NATO spending targets have shifted from 2% of GDP to as high as 5%, with some analysts suggesting even higher allocations during the initial build-out phase. When policy moves at this scale, industries tied to that spending tend to reprice. European defence is one of them.
This is not a short-term reaction to headlines. It is a funded, policy-backed capital cycle that could extend well into the 2030s. For professional investors, the question is no longer whether the theme is real.
The question is how to position for it…
From 2% to 10%? The defence ultimatum reshaping Europe’s fiscal priorities
The most significant shift in 2026 is the deepening “transatlantic split.” Since the second Trump administration took office in early 2025, the relationship between the U.S. and its European allies has shifted from a “partnership” to a “transactional” arrangement.
The current U.S. administration has effectively issued a “defence ultimatum.” President Trump’s 2025 National Security Strategy and subsequent demands at the 2025 Hague Summit forced NATO members to commit to a new spending benchmark: 3.5% to 5% of GDP—a massive jump from the previous 2% target.
But even this may not be enough.
Since the Europeans will have to create much of their defence infrastructure from scratch, there are experts who believe it needs to be as much as 10% of GDP, at least for the first few years.
Furthermore, the administration’s “America First” posture and recent tariff threats have created a crisis of trust. European leaders are now aggressively pursuing “Strategic Autonomy,” realising they can no longer rely on the American security umbrella. For investors, this means the €800 billion expected to be spent by 2030 is increasingly being funnelled toward European companies (via the “ReArm Europe” initiative) rather than U.S. giants like Lockheed Martin.
The five heavyweights capturing Europe’s €800 billion rearmament wave
When investing in European defence, the majority of institutional capital flows through five “scaled champions.” These companies have the “moats” (strong competitive advantages) and massive order backlogs that provide long-term revenue visibility.
• Rheinmetall AG (Ticker: RHM; Exchange: Xetra – Germany): The standout performer. As of early 2026, they have scaled ammunition production to 2 million rounds per year. Their valuation is high, but supported by a backlog that covers nearly 10 years of production.
• BAE Systems plc (Ticker: BA; Exchange: London Stock Exchange): The “Blue Chip” option. With a backlog exceeding $80 billion, BAE provides the most stable cash flow. Their diversification across the U.S. and UK markets helps them navigate global trade tensions.
• Thales Group (Ticker: HO; Exchange: Euronext Paris) and Saab AB (SAAB B; Exchange: Nasdaq Stockholm): These are the “tech-heavy” plays. Investors are paying a premium for their expertise in electronic warfare and advanced sensors, which are the highest-margin parts of modern defence.

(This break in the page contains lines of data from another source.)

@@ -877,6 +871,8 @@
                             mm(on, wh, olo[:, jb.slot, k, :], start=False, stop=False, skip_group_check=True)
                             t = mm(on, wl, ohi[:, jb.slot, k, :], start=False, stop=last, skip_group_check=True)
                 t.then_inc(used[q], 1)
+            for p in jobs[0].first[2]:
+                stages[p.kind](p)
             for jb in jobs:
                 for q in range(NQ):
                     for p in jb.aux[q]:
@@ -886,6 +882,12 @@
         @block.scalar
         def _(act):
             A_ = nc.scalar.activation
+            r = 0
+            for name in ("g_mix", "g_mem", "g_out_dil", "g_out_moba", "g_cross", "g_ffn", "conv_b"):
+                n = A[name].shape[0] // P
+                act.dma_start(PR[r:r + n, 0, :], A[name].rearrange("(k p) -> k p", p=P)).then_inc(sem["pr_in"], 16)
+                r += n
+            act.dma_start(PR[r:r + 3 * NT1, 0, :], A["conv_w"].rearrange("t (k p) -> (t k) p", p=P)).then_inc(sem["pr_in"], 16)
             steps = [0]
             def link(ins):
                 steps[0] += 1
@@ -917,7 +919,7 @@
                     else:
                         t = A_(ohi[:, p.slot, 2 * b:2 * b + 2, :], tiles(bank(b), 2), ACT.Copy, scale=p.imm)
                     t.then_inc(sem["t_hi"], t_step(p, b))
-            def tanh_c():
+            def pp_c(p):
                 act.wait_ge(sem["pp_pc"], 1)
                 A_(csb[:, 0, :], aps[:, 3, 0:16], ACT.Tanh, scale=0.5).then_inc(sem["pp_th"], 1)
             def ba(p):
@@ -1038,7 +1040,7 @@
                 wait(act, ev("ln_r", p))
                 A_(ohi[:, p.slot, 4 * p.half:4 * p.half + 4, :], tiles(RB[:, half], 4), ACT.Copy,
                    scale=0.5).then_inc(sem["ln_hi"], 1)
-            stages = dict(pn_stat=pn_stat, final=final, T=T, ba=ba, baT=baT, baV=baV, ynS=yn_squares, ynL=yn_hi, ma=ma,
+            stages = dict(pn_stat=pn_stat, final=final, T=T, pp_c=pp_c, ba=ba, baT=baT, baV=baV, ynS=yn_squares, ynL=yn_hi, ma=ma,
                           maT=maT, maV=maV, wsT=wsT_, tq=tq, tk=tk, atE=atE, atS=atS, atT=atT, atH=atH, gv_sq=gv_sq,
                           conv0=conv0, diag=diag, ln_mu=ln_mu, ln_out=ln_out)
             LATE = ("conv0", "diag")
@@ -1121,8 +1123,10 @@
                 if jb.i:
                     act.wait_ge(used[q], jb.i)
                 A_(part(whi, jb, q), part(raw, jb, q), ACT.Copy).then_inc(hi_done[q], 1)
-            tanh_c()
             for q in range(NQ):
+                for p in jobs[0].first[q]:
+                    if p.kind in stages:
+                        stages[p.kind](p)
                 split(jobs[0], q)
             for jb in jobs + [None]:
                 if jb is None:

• Leonardo S.p.A. (Ticker: LDO; Exchange: Borsa Italiana – Milan): Has an advantage in Helicopters and Electronics. Also has space exposure, having signed a MOU with Thales and Airbus to create a European Space Champion. A deep value play in the sector.
These stocks represent the core liquidity in European defence equities.
The two ETFs offering diversified access to Europe’s defence boom
For investors who prefer not to pick individual stocks, 2026 has seen the maturation of specialised defence ETFs. These funds offer a “one-click” way to capture the entire European rearmament theme.
• Option A: iShares Europe Defence UCITS ETF (Ticker: DFEU). This is the most direct way to play the “Strategic Autonomy” theme.
• Option B: VanEck Defence UCITS ETF (Ticker: DFNS). A more global “pure-play” fund that is heavily weighted toward European champions but includes key global allies.
The peace dividend is over: Europe’s multi-decade defence cycle has begun
European defence is no longer a headline-driven trade. It represents a structural shift in the continent’s fiscal and industrial priorities. As the U.S. pivots toward its own borders and China, Europe is being compelled to fund its own security.
The post-Cold War peace dividend has reversed. In its place stands a multi-decade capital cycle that is only just beginning.